Description of the task:
When a line below holds the string "return", show that line.

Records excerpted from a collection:
»»

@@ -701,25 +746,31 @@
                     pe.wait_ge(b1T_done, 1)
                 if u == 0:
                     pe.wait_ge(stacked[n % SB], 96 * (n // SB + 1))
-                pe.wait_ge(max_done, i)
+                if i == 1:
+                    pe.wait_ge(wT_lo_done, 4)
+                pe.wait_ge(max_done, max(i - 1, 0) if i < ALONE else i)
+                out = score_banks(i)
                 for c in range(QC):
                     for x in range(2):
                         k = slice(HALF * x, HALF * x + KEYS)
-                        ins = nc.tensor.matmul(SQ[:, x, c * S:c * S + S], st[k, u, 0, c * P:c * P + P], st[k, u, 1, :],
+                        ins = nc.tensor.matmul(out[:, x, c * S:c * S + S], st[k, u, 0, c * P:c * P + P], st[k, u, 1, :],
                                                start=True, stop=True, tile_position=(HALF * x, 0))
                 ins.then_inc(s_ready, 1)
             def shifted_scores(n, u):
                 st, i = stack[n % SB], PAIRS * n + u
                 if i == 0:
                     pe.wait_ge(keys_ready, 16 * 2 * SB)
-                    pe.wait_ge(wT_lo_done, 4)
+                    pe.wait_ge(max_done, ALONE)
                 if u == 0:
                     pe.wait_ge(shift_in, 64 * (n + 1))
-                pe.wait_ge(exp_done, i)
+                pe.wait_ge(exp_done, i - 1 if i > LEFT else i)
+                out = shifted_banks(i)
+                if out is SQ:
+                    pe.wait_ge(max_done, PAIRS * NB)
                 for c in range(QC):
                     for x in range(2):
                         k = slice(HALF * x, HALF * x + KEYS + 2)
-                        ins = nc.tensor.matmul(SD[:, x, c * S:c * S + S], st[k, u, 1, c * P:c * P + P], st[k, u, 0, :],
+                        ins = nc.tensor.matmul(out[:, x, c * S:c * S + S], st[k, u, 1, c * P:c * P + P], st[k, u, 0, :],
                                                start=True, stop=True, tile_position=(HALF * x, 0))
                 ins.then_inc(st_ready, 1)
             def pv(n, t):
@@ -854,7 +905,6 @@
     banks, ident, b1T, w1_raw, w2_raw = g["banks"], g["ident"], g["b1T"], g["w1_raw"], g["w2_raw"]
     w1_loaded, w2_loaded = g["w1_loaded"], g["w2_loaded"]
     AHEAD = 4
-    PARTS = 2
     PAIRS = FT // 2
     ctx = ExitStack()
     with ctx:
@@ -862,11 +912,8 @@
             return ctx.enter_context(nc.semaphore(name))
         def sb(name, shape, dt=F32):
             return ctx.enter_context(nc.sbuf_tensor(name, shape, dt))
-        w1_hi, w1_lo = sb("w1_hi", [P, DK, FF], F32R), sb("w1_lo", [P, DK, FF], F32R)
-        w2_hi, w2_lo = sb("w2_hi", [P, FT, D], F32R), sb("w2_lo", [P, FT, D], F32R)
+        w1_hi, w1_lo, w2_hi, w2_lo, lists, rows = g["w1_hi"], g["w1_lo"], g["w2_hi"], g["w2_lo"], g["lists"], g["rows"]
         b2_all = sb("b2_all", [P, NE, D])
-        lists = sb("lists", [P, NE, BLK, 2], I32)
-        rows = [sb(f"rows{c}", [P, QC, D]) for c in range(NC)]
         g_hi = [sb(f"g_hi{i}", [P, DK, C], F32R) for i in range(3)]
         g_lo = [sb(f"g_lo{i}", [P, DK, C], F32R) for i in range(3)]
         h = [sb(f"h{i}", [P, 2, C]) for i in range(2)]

««

Exercise result:
             return ctx.enter_context(nc.semaphore(name))
             return ctx.enter_context(nc.sbuf_tensor(name, shape, dt))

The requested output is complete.